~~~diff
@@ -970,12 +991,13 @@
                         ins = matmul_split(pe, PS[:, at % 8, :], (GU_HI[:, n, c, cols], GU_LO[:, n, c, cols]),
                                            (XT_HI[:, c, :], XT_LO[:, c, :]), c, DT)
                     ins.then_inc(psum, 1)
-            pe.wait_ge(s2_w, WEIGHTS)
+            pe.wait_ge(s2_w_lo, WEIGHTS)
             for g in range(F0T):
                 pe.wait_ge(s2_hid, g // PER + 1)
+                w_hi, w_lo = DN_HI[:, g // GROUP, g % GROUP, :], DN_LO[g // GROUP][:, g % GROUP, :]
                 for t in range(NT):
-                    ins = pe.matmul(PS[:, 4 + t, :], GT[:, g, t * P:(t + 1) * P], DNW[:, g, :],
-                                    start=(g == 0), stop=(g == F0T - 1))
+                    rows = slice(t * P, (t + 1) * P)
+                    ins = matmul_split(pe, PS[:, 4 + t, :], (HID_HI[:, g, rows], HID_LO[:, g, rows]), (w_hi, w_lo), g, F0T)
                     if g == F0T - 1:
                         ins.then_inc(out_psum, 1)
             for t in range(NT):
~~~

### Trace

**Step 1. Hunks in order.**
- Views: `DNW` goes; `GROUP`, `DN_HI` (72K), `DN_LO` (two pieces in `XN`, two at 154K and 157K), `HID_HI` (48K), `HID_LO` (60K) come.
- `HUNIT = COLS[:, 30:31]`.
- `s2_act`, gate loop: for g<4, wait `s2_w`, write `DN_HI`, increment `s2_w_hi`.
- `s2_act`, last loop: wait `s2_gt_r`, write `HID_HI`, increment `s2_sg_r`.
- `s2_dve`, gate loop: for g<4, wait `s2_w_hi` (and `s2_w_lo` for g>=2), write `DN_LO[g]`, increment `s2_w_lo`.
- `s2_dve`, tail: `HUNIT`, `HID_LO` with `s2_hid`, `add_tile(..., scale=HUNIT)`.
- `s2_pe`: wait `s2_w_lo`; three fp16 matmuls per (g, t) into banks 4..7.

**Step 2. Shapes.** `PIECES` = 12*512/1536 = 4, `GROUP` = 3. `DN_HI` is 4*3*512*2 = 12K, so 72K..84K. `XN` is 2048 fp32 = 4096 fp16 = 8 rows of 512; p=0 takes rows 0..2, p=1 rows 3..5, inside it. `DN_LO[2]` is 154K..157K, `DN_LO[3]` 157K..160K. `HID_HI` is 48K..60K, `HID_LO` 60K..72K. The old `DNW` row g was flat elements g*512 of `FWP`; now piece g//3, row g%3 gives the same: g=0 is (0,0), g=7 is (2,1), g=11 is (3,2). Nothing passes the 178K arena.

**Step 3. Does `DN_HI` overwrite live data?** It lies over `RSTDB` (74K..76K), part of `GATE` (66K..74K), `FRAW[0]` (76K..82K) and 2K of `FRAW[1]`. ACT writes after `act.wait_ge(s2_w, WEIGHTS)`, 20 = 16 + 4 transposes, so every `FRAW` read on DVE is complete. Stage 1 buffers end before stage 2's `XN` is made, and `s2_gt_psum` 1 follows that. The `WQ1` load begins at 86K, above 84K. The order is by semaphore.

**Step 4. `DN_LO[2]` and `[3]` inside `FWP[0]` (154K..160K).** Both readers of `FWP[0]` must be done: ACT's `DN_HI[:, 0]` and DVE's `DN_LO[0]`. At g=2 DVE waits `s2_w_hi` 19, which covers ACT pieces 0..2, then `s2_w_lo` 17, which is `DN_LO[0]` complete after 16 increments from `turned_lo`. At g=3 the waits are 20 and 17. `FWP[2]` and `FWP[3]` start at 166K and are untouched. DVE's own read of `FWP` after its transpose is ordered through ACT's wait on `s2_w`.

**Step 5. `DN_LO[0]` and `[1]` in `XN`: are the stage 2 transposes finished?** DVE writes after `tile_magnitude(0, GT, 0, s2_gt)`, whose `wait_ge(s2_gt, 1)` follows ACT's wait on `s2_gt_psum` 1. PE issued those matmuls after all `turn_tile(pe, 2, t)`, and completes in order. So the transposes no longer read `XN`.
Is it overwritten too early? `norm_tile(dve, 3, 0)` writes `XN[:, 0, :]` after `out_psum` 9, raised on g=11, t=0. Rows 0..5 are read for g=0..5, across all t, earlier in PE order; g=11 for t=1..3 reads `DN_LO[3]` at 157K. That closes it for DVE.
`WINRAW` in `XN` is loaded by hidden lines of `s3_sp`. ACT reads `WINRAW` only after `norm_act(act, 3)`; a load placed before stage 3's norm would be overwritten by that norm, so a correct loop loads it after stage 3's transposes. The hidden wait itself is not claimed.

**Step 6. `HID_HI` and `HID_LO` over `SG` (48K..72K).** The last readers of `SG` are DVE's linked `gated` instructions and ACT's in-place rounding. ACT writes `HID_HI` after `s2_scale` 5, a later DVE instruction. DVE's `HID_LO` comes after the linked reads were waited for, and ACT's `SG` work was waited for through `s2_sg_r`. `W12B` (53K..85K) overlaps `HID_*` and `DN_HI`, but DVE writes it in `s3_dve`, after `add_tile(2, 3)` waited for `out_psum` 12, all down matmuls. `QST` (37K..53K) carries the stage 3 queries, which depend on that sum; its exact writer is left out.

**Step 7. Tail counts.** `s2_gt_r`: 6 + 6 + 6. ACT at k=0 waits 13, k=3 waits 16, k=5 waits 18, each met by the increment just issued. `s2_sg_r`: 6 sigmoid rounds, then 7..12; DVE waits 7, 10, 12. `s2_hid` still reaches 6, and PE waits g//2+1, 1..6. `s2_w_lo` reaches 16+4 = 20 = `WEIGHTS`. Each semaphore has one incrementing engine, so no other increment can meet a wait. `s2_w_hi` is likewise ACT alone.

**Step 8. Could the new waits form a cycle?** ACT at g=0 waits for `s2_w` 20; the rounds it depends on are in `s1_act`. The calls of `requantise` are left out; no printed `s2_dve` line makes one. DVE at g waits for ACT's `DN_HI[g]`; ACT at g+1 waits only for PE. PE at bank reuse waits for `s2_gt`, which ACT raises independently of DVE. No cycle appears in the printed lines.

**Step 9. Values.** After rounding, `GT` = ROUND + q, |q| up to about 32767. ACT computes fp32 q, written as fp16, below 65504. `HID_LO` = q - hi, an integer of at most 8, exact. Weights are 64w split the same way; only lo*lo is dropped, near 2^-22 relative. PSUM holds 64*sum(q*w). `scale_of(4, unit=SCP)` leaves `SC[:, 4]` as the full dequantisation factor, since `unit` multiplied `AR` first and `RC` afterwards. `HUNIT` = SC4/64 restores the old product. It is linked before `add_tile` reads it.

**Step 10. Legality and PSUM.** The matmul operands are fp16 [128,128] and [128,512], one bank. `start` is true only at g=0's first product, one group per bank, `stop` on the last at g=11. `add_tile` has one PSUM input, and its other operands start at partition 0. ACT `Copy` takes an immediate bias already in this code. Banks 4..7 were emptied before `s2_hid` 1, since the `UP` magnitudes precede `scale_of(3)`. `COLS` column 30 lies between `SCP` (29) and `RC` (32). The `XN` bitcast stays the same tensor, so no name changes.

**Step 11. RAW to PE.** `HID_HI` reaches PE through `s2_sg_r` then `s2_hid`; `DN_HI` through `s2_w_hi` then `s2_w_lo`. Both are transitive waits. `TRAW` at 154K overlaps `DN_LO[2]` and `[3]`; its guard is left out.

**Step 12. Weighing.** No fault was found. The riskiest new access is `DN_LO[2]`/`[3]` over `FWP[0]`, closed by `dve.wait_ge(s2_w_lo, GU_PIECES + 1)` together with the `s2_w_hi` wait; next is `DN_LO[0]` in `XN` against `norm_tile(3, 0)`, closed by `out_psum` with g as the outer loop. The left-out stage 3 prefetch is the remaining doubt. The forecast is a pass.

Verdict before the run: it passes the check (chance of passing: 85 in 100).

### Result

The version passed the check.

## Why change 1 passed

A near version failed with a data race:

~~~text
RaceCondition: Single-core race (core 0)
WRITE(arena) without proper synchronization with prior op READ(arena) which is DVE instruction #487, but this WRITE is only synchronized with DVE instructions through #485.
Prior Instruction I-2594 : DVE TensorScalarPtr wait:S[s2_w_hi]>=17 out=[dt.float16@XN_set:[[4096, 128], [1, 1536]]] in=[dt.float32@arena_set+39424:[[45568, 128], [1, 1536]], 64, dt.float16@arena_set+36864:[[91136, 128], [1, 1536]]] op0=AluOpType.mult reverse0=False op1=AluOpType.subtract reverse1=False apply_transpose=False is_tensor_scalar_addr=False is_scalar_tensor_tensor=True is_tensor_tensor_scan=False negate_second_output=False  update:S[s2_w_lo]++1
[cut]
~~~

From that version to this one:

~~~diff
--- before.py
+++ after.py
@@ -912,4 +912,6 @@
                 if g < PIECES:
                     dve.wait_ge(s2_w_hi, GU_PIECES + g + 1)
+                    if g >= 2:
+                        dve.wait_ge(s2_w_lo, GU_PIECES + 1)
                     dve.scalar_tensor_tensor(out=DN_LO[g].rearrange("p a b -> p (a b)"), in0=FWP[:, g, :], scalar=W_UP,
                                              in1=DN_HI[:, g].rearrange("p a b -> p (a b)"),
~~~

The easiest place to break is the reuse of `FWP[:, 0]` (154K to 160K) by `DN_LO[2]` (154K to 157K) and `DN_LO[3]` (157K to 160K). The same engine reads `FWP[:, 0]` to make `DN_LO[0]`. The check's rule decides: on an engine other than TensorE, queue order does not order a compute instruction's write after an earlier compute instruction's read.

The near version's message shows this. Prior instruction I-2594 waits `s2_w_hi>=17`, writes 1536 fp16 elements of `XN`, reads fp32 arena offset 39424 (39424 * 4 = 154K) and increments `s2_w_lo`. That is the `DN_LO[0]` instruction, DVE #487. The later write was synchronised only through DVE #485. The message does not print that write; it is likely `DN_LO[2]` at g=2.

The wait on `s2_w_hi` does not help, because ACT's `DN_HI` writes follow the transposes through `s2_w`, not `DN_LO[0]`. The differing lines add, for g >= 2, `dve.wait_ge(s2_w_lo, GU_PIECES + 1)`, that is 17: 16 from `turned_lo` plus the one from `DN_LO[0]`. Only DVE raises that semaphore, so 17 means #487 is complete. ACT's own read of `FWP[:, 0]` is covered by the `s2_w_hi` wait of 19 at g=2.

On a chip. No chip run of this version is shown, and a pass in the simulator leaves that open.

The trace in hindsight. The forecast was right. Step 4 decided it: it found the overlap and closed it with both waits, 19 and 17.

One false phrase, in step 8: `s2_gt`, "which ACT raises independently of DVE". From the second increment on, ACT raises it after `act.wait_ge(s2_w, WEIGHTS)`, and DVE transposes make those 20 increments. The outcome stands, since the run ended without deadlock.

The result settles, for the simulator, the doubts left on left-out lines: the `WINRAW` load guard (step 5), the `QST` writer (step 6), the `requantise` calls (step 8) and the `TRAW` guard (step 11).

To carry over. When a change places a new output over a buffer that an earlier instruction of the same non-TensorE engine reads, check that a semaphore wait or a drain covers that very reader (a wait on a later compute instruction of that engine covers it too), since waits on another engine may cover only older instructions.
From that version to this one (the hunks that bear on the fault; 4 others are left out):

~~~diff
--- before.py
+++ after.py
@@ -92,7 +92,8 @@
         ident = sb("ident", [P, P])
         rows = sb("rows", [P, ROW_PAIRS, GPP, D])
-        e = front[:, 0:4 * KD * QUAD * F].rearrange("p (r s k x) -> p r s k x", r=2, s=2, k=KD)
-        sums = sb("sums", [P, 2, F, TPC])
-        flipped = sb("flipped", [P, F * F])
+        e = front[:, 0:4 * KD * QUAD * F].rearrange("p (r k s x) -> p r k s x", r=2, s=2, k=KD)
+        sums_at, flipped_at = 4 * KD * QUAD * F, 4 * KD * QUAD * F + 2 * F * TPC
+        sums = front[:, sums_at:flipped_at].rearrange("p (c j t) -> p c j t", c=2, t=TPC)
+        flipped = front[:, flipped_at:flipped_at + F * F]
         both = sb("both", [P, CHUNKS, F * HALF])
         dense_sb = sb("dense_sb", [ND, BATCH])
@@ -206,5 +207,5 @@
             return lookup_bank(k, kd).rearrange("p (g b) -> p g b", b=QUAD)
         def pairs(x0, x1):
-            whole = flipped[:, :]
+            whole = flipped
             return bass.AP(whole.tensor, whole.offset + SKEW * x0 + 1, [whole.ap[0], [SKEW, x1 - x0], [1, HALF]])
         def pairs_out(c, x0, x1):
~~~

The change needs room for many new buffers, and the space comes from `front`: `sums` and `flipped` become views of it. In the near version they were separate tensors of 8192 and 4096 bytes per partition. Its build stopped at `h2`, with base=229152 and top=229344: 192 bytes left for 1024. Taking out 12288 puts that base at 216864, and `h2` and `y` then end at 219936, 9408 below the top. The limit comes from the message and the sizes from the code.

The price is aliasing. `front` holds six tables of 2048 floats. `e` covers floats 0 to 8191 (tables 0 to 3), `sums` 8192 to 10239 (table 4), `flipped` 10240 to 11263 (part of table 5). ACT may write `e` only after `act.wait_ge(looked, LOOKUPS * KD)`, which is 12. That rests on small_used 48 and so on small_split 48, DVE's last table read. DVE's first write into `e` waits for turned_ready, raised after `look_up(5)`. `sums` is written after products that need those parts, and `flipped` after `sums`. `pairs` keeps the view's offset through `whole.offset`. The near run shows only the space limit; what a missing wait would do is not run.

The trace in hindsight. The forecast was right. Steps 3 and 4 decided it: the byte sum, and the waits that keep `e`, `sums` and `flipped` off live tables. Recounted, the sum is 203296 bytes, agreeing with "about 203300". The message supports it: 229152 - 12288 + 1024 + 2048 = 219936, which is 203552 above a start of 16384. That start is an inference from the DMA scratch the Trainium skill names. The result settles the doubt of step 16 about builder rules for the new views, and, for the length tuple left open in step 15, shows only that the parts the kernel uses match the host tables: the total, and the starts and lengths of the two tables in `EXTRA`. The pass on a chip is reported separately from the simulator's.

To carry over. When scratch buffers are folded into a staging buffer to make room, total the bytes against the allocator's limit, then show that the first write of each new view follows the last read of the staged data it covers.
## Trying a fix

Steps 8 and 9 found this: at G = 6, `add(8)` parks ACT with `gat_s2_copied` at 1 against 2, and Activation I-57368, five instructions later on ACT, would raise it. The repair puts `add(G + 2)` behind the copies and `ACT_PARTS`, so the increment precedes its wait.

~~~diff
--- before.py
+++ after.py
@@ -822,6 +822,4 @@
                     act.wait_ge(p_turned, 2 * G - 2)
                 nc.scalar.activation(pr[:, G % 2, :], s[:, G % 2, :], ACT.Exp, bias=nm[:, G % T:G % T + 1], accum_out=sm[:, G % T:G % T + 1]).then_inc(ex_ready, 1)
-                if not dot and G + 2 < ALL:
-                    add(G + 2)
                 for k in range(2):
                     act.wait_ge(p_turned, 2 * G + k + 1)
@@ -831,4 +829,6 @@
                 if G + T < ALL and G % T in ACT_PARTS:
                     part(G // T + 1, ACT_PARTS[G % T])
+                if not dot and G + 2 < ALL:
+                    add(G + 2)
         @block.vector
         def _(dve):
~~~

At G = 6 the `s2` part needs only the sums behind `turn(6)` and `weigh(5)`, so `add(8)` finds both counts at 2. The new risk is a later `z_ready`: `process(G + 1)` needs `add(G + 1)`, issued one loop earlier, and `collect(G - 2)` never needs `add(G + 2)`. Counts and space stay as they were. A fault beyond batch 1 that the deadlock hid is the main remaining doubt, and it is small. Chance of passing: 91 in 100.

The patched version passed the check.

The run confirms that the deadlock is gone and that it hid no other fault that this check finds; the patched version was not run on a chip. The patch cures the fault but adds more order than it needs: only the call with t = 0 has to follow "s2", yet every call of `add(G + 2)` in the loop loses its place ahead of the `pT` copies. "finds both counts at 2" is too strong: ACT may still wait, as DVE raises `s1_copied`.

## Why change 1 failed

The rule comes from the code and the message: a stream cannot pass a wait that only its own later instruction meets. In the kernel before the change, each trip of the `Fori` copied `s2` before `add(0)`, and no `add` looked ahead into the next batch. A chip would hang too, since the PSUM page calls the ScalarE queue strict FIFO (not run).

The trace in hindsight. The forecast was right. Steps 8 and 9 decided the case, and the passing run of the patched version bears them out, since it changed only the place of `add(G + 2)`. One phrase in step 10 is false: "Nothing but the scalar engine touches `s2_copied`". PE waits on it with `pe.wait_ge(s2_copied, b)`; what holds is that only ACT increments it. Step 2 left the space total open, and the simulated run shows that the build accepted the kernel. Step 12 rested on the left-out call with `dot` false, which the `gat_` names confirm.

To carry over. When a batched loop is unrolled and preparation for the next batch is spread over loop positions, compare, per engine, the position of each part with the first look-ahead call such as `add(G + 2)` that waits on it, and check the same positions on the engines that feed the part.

### WHAT THE TASK REQUIRES
Starting at the line above that contains "Hunks in order.**", repeat each line exactly up to and including the line that contains "is by semaphore.", and stop there.

### RESPONSE AREA
**Step 1. Hunks in order.**
- Views: `DNW` goes; `GROUP`, `DN_HI` (72K), `DN_LO` (two pieces in `XN`, two at 154K and 157K), `HID_HI` (48K), `HID_LO` (60K) come.
- `HUNIT = COLS[:, 30:31]`.
- `s2_act`, gate loop: for g<4, wait `s2_w`, write `DN_HI`, increment `s2_w_hi`.
- `s2_act`, last loop: wait `s2_gt_r`, write `HID_HI`, increment `s2_sg_r`.
- `s2_dve`, gate loop: for g<4, wait `s2_w_hi` (and `s2_w_lo` for g>=2), write `DN_LO[g]`, increment `s2_w_lo`.
- `s2_dve`, tail: `HUNIT`, `HID_LO` with `s2_hid`, `add_tile(..., scale=HUNIT)`.
- `s2_pe`: wait `s2_w_lo`; three fp16 matmuls per (g, t) into banks 4..7.

**Step 2. Shapes.** `PIECES` = 12*512/1536 = 4, `GROUP` = 3. `DN_HI` is 4*3*512*2 = 12K, so 72K..84K. `XN` is 2048 fp32 = 4096 fp16 = 8 rows of 512; p=0 takes rows 0..2, p=1 rows 3..5, inside it. `DN_LO[2]` is 154K..157K, `DN_LO[3]` 157K..160K. `HID_HI` is 48K..60K, `HID_LO` 60K..72K. The old `DNW` row g was flat elements g*512 of `FWP`; now piece g//3, row g%3 gives the same: g=0 is (0,0), g=7 is (2,1), g=11 is (3,2). Nothing passes the 178K arena.

**Step 3. Does `DN_HI` overwrite live data?** It lies over `RSTDB` (74K..76K), part of `GATE` (66K..74K), `FRAW[0]` (76K..82K) and 2K of `FRAW[1]`. ACT writes after `act.wait_ge(s2_w, WEIGHTS)`, 20 = 16 + 4 transposes, so every `FRAW` read on DVE is complete. Stage 1 buffers end before stage 2's `XN` is made, and `s2_gt_psum` 1 follows that. The `WQ1` load begins at 86K, above 84K. The order is by semaphore.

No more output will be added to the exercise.